I suspect today’s opinion might be a bit unpopular, but since when did that ever stop me? There’s much furore among the envious about the sixteen million pound pension deal of former RBS chief Sir Fred Goodwin: even Labour deputy leader Harriet Harperson has weighed in to the debate, saying he shouldn’t count on receiving the full amount, after RBS had to be bailed out by the taxpayers on his watch.

A pension of over£700k per year is certainly a big number, but that on its own isn’t a reason for taking some of it away. Is Sir Fred a bad person for negotiating the best pension he could? No, he’s only done what you or I would do. The numbers are different but that doesn’t change the principle.

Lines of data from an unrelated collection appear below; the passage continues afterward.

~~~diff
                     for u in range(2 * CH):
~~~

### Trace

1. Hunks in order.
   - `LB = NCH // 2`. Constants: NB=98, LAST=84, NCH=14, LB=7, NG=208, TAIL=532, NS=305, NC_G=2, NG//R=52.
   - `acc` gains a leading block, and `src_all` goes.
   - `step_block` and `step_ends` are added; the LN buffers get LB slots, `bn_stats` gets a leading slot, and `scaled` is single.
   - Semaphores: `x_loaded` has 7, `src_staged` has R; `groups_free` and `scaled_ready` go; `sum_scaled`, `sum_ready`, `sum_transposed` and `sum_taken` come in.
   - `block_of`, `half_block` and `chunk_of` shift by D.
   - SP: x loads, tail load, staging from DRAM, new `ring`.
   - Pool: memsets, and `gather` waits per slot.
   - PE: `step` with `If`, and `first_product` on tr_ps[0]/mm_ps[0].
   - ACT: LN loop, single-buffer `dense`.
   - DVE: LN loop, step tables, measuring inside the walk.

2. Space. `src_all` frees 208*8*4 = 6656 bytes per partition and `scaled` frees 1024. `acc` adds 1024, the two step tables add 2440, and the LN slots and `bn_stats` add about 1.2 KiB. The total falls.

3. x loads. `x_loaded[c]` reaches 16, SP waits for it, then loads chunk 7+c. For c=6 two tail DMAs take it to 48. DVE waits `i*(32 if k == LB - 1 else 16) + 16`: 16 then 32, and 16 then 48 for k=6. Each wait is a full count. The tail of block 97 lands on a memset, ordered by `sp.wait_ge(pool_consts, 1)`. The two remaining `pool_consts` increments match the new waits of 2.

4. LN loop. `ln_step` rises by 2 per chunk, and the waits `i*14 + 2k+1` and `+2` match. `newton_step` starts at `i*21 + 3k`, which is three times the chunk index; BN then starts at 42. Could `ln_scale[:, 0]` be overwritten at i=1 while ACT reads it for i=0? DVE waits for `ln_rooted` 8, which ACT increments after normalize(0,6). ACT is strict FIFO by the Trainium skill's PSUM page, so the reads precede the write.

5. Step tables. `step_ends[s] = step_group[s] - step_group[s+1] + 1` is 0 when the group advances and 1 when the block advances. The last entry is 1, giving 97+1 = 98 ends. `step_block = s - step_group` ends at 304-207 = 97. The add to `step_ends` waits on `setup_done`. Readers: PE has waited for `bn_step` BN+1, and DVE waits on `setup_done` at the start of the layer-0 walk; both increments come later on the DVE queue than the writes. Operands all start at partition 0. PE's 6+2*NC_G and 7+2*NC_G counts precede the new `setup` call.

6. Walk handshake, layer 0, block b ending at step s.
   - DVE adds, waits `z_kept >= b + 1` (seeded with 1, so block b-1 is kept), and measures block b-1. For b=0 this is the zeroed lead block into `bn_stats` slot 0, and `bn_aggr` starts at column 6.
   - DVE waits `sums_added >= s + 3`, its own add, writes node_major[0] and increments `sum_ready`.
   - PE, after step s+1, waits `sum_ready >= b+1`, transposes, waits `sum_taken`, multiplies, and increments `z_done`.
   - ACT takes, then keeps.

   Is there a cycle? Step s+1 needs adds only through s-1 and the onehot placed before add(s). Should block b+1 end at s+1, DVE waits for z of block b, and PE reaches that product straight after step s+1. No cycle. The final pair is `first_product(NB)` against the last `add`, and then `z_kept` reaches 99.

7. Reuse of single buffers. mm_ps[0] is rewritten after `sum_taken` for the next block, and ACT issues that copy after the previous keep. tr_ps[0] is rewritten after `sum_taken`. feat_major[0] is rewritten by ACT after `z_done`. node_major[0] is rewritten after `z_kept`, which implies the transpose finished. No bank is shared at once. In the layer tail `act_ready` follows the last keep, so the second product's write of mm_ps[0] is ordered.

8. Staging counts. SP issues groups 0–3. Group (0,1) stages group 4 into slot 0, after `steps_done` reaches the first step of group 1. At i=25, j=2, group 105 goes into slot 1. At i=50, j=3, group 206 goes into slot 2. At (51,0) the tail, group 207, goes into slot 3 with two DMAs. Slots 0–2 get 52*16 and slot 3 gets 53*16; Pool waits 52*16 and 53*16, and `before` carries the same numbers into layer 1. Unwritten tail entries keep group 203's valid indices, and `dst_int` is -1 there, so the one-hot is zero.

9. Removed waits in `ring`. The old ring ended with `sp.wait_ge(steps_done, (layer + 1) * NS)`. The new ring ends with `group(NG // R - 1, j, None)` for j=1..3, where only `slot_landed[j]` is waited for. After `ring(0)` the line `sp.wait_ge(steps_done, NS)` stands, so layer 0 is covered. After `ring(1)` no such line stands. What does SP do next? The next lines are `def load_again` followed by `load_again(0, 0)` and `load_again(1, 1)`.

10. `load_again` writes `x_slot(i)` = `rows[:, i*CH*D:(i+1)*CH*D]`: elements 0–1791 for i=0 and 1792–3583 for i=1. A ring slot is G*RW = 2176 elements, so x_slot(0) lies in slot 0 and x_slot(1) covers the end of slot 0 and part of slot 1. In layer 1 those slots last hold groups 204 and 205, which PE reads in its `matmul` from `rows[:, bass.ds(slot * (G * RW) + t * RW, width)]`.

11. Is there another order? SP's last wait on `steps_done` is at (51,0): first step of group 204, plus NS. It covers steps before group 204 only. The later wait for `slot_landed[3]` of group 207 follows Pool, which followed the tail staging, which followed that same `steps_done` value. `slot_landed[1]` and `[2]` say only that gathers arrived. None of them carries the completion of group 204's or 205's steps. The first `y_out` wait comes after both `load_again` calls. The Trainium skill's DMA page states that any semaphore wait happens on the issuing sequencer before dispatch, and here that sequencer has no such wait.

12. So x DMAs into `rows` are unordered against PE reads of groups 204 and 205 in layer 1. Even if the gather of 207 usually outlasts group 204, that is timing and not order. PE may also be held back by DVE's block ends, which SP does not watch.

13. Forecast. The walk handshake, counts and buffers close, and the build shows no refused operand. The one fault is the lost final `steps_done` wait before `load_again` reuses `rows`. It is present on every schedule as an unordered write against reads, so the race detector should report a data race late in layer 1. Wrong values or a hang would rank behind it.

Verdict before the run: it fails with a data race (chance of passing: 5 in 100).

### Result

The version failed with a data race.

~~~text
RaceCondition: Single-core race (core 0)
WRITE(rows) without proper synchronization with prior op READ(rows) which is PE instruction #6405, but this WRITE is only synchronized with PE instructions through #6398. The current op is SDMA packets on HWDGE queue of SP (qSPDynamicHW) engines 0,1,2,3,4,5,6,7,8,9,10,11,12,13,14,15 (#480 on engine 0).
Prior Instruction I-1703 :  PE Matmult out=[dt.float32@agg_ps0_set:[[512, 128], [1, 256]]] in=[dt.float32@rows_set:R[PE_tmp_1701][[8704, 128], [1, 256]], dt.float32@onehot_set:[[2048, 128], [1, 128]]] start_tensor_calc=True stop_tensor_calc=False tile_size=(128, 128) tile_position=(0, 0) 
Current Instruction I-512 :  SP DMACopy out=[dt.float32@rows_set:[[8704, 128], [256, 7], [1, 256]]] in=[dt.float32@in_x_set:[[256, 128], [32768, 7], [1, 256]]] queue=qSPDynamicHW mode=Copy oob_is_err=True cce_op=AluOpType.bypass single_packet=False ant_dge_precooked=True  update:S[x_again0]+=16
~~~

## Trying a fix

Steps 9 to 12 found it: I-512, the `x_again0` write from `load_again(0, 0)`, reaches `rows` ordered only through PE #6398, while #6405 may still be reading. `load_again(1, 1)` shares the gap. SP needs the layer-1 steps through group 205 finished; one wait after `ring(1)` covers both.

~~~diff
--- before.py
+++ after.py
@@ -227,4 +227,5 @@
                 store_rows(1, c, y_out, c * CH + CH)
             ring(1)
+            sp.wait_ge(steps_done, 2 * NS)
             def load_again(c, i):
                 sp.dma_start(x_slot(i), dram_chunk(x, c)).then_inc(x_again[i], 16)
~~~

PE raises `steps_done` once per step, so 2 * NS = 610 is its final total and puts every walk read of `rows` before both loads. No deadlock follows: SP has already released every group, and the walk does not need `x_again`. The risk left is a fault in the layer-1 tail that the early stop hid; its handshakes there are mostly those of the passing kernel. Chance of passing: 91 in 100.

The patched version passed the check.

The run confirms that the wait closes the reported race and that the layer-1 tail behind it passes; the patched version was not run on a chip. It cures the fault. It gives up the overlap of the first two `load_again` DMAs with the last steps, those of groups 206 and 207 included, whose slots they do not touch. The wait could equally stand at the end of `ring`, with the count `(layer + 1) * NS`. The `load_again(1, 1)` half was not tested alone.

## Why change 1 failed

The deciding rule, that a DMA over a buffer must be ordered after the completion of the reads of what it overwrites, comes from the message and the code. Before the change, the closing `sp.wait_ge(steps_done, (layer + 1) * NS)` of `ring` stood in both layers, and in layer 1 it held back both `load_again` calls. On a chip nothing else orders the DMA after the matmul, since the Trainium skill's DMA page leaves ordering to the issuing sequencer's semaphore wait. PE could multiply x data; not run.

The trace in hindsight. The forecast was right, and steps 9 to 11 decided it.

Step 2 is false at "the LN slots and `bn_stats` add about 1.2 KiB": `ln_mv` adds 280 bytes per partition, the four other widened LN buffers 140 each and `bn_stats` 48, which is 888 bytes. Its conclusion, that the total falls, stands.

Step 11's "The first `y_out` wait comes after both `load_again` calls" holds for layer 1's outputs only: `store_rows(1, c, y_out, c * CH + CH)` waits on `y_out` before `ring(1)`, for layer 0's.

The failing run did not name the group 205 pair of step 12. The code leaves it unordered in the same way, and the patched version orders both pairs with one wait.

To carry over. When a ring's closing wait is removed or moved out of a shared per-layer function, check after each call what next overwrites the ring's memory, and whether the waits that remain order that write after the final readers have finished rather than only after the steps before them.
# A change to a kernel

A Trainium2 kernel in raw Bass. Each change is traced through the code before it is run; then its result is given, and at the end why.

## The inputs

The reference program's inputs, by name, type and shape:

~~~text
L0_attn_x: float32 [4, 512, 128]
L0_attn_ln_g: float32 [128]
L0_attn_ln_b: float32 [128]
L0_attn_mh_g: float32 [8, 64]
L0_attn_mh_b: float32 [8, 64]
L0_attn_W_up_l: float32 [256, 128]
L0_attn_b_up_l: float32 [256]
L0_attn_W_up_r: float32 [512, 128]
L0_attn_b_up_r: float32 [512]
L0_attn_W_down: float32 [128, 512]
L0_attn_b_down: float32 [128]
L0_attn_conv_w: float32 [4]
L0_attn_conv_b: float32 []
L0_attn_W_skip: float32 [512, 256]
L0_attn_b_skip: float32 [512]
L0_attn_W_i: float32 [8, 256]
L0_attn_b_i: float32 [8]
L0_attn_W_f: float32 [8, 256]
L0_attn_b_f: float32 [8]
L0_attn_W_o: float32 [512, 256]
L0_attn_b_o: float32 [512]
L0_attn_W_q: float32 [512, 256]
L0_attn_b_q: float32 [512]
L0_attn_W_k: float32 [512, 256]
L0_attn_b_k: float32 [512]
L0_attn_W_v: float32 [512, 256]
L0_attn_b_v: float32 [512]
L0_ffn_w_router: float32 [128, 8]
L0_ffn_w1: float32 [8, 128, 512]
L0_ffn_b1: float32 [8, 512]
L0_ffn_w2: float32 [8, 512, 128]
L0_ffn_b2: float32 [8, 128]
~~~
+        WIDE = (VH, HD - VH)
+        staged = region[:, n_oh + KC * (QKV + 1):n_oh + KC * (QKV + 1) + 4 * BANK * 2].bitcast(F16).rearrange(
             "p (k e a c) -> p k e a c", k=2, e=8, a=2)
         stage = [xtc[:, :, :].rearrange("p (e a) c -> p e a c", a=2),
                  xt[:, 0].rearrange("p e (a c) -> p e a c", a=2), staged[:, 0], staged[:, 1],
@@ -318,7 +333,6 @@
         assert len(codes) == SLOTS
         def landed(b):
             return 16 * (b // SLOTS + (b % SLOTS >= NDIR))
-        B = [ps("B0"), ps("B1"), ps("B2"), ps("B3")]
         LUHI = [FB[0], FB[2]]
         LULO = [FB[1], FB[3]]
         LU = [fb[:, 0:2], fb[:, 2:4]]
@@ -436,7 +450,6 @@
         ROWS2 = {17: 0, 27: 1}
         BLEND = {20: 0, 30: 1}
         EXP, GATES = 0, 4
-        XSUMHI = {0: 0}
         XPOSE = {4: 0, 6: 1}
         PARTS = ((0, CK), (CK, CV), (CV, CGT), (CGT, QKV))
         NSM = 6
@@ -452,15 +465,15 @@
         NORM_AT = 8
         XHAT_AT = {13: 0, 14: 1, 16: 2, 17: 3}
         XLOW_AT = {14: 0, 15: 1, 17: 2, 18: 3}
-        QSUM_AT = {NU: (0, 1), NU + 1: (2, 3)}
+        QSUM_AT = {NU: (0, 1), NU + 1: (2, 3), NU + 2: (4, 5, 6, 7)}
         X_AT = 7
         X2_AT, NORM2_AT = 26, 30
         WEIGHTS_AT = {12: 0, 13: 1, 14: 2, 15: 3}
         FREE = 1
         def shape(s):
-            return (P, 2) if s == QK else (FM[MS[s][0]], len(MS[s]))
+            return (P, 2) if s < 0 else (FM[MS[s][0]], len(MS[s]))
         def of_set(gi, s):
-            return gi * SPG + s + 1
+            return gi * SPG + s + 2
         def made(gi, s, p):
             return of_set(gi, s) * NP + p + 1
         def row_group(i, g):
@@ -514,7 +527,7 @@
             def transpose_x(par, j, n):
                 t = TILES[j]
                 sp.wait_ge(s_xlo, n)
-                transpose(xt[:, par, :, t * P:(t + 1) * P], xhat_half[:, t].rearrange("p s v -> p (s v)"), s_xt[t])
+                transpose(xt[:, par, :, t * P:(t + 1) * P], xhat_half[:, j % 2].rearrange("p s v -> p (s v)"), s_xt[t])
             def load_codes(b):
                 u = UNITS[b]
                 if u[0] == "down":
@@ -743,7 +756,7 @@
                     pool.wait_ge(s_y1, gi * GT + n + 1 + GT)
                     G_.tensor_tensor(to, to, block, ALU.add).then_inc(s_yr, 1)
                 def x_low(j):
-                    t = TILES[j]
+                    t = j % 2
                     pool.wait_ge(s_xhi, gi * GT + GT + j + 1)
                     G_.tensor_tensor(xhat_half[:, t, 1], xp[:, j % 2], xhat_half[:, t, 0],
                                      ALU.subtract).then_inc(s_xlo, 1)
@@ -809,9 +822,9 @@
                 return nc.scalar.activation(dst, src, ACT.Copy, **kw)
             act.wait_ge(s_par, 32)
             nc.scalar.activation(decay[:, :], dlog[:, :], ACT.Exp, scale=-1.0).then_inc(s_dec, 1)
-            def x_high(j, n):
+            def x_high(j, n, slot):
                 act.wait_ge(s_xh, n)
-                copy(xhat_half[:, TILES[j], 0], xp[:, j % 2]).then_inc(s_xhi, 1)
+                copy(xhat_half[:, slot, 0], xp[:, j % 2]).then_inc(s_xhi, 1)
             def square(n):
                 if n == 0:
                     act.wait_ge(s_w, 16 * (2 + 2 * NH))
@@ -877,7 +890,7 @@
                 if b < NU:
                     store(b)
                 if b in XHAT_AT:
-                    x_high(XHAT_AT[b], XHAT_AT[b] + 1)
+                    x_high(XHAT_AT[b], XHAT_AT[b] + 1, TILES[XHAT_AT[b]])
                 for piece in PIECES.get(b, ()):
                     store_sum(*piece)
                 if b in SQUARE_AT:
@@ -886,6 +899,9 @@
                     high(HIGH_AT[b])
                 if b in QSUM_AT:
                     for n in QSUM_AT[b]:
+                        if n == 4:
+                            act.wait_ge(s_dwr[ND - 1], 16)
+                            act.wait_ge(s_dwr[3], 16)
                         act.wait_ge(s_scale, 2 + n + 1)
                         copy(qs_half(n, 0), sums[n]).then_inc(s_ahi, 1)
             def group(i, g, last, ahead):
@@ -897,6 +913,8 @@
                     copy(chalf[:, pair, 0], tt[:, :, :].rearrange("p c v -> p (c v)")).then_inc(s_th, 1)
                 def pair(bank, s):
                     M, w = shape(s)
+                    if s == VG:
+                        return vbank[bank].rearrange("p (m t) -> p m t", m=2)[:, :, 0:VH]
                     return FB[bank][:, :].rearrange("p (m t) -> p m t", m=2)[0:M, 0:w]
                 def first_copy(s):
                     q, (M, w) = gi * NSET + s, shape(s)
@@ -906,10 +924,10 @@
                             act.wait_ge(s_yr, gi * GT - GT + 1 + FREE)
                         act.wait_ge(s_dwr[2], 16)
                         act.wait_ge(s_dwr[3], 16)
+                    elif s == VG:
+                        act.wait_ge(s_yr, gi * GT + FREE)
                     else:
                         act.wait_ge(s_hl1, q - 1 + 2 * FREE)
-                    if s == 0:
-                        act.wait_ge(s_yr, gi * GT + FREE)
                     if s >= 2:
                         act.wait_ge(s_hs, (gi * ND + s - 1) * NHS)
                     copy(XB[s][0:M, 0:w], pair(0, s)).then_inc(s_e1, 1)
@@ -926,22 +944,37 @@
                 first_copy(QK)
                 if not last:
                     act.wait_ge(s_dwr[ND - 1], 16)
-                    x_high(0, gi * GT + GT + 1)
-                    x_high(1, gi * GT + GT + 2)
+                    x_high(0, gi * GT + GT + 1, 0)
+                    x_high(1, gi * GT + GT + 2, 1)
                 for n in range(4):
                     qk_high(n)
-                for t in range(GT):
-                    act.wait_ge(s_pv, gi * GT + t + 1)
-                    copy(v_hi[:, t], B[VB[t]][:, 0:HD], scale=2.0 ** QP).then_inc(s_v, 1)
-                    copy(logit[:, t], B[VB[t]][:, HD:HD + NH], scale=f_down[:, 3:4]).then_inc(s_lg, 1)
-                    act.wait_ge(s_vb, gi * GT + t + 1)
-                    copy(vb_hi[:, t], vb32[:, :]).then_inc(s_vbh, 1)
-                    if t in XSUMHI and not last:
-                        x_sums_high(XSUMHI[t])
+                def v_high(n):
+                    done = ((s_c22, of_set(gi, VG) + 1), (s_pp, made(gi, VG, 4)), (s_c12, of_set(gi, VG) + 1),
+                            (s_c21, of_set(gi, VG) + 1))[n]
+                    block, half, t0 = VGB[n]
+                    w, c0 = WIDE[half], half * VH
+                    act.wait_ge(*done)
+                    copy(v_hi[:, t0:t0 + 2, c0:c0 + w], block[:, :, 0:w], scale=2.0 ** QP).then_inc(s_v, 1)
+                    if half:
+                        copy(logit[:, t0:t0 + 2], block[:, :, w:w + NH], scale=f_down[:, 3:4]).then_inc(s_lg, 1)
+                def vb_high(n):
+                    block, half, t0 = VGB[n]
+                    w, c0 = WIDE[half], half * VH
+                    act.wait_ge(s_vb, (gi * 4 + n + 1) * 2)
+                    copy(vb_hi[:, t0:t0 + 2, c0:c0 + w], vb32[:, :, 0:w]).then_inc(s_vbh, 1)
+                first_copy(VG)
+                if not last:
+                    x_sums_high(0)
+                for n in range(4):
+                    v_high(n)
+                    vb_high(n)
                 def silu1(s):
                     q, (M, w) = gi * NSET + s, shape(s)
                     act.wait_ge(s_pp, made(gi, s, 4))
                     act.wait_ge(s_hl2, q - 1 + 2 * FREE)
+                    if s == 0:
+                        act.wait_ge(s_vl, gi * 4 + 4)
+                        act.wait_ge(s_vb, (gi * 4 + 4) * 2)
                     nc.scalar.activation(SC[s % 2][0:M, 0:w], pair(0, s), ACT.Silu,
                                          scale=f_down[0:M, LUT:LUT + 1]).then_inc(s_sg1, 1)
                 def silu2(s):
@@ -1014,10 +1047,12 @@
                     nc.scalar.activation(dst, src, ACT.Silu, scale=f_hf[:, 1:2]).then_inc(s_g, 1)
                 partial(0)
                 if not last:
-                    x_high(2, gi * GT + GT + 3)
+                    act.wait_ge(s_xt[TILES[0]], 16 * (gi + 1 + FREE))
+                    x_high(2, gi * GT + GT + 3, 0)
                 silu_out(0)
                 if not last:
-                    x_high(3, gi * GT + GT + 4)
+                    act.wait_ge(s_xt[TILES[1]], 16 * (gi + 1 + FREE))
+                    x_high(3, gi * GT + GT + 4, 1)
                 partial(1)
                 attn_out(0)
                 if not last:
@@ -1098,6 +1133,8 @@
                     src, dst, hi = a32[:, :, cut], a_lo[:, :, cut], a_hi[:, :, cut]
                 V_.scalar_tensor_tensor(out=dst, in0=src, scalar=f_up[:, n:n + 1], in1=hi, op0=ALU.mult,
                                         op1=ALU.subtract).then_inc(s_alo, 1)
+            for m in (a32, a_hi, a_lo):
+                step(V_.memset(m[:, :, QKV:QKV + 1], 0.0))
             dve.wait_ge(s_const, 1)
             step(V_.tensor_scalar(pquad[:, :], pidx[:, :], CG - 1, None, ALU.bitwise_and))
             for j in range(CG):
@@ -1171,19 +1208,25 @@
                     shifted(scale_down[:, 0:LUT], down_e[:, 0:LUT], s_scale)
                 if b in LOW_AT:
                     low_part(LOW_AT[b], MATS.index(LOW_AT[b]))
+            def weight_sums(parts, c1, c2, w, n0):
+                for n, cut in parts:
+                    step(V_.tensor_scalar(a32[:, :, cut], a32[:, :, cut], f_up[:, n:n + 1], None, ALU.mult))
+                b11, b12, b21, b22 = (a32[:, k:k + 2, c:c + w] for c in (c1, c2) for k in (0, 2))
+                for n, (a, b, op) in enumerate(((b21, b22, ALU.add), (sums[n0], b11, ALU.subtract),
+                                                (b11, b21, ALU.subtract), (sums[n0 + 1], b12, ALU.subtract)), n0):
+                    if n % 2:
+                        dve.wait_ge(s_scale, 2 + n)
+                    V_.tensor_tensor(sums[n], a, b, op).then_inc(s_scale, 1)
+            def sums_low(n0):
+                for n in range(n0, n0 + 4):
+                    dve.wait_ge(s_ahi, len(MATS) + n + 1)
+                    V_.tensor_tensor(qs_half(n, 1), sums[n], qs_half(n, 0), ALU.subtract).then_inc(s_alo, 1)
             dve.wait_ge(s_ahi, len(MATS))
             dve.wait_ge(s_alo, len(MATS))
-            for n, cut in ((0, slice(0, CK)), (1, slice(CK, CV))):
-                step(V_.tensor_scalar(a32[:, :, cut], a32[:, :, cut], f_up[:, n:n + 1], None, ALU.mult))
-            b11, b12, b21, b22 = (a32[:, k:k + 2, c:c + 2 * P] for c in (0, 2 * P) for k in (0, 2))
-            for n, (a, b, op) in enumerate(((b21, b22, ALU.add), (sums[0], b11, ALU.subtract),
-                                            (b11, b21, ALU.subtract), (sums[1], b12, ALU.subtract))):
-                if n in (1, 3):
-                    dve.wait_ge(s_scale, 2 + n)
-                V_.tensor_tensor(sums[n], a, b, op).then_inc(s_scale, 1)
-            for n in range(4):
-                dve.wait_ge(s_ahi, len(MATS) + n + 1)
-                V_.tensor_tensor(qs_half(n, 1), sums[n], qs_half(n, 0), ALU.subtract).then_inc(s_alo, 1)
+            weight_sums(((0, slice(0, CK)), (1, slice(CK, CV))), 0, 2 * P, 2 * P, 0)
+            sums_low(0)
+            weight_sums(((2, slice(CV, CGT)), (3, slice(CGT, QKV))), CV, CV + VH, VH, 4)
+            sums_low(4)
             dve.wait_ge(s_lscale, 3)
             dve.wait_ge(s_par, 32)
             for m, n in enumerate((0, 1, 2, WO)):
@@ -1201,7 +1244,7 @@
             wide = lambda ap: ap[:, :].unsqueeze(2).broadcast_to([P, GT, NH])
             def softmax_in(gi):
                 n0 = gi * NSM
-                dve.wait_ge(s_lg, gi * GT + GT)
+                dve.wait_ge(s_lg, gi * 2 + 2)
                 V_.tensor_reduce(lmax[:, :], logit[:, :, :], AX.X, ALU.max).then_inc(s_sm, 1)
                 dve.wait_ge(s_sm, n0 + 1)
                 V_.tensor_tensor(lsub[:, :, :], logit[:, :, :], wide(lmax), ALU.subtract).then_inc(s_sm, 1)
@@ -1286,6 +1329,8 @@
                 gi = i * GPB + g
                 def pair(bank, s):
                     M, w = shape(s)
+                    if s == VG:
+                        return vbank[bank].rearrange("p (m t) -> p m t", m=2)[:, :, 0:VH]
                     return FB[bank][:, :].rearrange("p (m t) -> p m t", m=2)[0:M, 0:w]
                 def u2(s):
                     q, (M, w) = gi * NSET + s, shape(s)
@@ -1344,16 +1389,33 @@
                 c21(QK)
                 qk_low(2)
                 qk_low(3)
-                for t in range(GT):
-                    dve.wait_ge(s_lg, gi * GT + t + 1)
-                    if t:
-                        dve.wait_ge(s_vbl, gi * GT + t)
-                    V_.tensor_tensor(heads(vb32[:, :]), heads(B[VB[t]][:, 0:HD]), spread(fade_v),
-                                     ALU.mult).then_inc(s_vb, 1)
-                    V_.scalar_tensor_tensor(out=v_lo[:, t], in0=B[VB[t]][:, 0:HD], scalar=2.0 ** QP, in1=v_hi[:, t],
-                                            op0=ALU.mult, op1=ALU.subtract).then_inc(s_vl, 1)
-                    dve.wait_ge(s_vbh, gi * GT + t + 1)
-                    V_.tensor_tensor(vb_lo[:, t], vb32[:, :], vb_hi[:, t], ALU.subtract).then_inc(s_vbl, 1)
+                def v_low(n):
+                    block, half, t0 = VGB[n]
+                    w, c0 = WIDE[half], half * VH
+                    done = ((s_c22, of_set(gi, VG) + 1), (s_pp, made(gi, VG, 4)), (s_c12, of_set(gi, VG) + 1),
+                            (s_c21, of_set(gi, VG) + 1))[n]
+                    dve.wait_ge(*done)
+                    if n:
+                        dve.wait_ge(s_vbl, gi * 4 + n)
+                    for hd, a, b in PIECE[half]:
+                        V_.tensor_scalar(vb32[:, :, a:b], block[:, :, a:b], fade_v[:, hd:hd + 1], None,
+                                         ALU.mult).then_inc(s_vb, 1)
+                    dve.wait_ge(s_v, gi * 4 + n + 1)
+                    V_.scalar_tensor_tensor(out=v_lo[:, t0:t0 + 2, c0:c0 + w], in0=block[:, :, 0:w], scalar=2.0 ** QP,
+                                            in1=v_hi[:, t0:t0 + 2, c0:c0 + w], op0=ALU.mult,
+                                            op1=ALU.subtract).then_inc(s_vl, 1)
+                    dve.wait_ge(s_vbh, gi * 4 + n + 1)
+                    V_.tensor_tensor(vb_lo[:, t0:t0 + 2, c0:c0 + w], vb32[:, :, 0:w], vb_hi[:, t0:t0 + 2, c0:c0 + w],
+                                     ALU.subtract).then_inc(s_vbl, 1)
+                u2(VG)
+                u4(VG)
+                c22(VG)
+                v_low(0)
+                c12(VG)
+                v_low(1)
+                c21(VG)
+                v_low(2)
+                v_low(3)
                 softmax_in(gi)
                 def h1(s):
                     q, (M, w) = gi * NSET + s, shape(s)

Apparently if Sir Fred had been sacked, his pension could have been reduced, but he was asked to take early retirement: someone may be at fault for that decision but it isn’t him. And RBS may be in trouble, but no worse than many other banks, so it doesn’t seem right for him to take all the blame.

But the main reason he should receive his full contractual entitlement is that if it becomes OK for the government to screw with his pension, it becomes OK for them to do the same to yours and mine.

Tizzle

Wednesday, March 4th, 2009

Just a quick blog tonight chums, I’m heading to the pub in a minute or two :-)

My old chum Tizzle, whom I’ve not seen for years and years, is visiting Southampton, so we’re meeting up for a pint or eight. Back in the days when you had to pass a Morse code exam to get a ham radio licence, I was an examiner and Tizzle was the Chief Examiner for Hampshire, so we saw quite a bit of each other.

Those test sessions were fun – for us, at least, probably less so for the people being tested. We’d start by sending them a passage of morse, which they’d have to write down with fewer than four errors, then we’d give them a written test piece which they’d have to send back. We never liked failing people, and always did the best we could to help them relax so they were at their best.

Particularly frustrating were some of the people we had to fail for errors in receiving: a word with a missing letter counted as an error, and remember you’re only allowed four: if someone handed in a piece with five errors, one of which was “my name is Ste-e”, we’d have to fail them – all because they hadn’t checked their work.

It was brilliant when someone was really nervous and we could pass them though :-)

Anyway…off t’pub. See you later chums!

Missing, Presumed Fed

Monday, March 2nd, 2009

Those of you who don’t read Stu’s blog won’t know that he presents his readers with a weekly photography challenge.

This week, the theme was “Out of Frame”, the brief being “This week, the subject is absent from the frame. This could be for various reasons – location: your subject is present but off to one side of the frame; temporal: your subject was present but has now gone.